Source: As water temperature increases, its dissolved oxygen content decreases.
Impact: Fish, amphibians, and other oxygen dependent life either die or experience an increase in metabolism as their systems struggle to circulate enough oxygen to survive. This increased metabolism requires greater food consumption, which may disrupt the food chain. High levels also may lead to algal blooms.
Turbidity occurs when clay, silt, sediment and other materials cause water to become cloudy or opaque.
Sources: Construction, quarrying, mining and anything that disturbs land can send sediment into nearby waters. Urbanization can lead to increased bank erosion and runoff may carry pollution from paved surfaces to waterways.
Impact: Excessively cloudy water can be a breeding ground for pathogens and that could lead to waterborne diseases like gastroenteritis in people. Turbid water also can kill fish by clogging their gills.
Total Dissolved Solids
Total dissolved solids is a measure of the combined inorganic and organic particles suspended in a liquid. They include calcium, chlorides, nitrate, iron, sulfur, phosphorous, and other particles that will pass through a filter of two microns.
Sources: Fertilizers, sewage, soil erosion, storm runoff, and industrial discharges can all contribute total dissolved solids.
Impact: Can cause toxicity through increases in salinity for fish, including salmon. High concentrations of solids can also affect drinking water quality, and impact the efficiency of water treatment processes. The solids present in a stream affect water clarity, which impacts the amount of light that reaches aquatic plants, affecting photosynthesis.

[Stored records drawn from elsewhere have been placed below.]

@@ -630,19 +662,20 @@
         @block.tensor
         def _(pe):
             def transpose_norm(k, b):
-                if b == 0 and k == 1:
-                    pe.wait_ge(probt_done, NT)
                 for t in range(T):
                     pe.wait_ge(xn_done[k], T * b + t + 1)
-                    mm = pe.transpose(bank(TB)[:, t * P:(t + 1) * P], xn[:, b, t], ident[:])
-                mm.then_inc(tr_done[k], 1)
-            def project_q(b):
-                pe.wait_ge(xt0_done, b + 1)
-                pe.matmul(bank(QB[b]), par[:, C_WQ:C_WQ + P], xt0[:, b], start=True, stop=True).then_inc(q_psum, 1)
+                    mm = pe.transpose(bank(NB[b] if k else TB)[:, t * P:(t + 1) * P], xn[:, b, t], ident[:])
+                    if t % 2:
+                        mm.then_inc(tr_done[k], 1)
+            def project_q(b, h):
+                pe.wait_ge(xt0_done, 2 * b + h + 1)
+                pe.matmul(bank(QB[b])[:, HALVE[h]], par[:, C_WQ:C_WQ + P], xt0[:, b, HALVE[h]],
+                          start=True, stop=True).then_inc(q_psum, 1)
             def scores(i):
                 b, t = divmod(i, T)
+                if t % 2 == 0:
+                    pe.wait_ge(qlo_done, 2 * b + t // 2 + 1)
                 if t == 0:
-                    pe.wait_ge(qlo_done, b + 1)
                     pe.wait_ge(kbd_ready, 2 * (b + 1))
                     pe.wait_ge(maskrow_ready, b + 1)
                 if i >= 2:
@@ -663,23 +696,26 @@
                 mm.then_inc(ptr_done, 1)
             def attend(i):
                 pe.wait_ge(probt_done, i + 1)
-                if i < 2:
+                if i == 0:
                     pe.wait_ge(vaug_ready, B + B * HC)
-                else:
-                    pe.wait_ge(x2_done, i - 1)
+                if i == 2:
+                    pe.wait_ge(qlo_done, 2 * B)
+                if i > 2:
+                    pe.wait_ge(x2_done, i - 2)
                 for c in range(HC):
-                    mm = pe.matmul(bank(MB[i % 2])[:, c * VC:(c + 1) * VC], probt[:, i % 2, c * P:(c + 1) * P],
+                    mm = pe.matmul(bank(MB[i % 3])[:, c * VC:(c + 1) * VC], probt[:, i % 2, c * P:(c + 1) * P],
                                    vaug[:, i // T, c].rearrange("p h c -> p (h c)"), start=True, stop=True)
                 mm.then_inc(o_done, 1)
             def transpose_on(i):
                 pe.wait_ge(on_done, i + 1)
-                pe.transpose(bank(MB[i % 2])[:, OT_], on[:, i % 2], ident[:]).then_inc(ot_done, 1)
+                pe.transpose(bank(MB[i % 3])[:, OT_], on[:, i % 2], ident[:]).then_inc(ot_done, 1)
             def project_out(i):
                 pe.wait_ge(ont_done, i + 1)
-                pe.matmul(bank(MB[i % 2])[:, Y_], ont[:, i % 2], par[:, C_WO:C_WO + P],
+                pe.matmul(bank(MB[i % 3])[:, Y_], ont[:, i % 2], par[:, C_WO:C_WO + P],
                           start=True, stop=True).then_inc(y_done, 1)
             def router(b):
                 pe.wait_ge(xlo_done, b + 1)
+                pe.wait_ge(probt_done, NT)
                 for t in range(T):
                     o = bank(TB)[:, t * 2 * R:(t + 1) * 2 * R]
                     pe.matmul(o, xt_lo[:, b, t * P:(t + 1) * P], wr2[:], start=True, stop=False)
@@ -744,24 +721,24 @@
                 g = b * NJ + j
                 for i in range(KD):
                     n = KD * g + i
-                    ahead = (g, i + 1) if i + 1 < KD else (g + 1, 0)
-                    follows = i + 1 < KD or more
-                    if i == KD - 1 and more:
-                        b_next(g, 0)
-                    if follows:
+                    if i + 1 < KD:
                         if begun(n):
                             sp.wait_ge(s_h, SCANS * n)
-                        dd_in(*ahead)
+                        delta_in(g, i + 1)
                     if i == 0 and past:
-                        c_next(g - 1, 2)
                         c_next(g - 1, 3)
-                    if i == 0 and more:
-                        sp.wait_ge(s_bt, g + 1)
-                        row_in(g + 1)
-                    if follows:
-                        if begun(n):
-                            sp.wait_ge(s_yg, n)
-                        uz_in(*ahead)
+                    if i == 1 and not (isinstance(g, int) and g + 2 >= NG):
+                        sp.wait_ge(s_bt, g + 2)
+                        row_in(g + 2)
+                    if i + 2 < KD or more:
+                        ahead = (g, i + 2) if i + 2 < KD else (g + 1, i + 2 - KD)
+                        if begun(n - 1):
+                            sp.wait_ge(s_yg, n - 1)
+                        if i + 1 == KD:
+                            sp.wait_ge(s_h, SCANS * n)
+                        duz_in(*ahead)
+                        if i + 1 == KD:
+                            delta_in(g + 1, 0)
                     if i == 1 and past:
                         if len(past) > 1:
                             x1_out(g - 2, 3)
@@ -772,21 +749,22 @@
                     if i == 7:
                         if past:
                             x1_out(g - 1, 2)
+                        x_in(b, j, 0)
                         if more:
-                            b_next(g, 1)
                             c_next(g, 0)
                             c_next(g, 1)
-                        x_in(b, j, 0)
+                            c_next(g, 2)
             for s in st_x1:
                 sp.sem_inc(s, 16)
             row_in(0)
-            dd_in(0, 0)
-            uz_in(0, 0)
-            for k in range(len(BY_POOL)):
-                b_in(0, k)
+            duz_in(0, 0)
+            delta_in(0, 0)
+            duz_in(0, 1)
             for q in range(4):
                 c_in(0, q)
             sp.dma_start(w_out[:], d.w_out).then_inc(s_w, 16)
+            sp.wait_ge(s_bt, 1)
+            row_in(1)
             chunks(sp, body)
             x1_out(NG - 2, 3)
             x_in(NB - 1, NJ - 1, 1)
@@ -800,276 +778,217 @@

pH is the measure of how acidic or basic water is. Water’s pH determines both its solubility and how biologically useful it is to aquatic life. In the case of nutrients, pH determines just how nutritious they’ll be. It also determines the toxicity level for metals.
Sources: Pollutants end up in lakes, streams and rivers through storm runoff, industrial processes, and precipitation (acid rain). These pollutants, which tend to be acidic, collect in streams and the surrounding soil and effectively lower the pH of the ecosystem.
Impact: High pH levels are harmful to fish and other aquatic life. The more acidic the water the faster it delivers heavy metals to fish. Water with a pH that is too high has a bitter taste and requires more treatment for drinking.
Fecal Coliform Bacteria
A type of bacteria found in human and animal feces. They may indicate the presence of pathogens, viruses, and protozoans that also live in the digestive tract. E. Coli is one species of fecal coliform.
Sources: Bacteria may enter lakes, rivers, and streams stormwater and agricultural runoff and from sewage treatment plant discharges or failed home septic systems.
Impact: The bacteria reduces dissolved oxygen in water, thus making it difficult for fish and other aquatic life to survive. Health hazards to humans include dysentery, viral and bacterial gastroenteritis and hepatitis A.
Total Dissolved Gas
Total dissolved gas is the measure of gas saturation in lakes, rivers and streams.
Sources: Hydroelectric and impoundment dams, warm water discharges from power plants and industrial facilities that practice water-cooling, and agricultural runoff are all causes of increased levels of total dissolved gas.
Impact: When the total pressure of gases in water exceeds the atmospheric pressure at the water’s surface, supersaturation occurs. When supersaturation exceeds safe levels, large populations of fish can die very suddenly.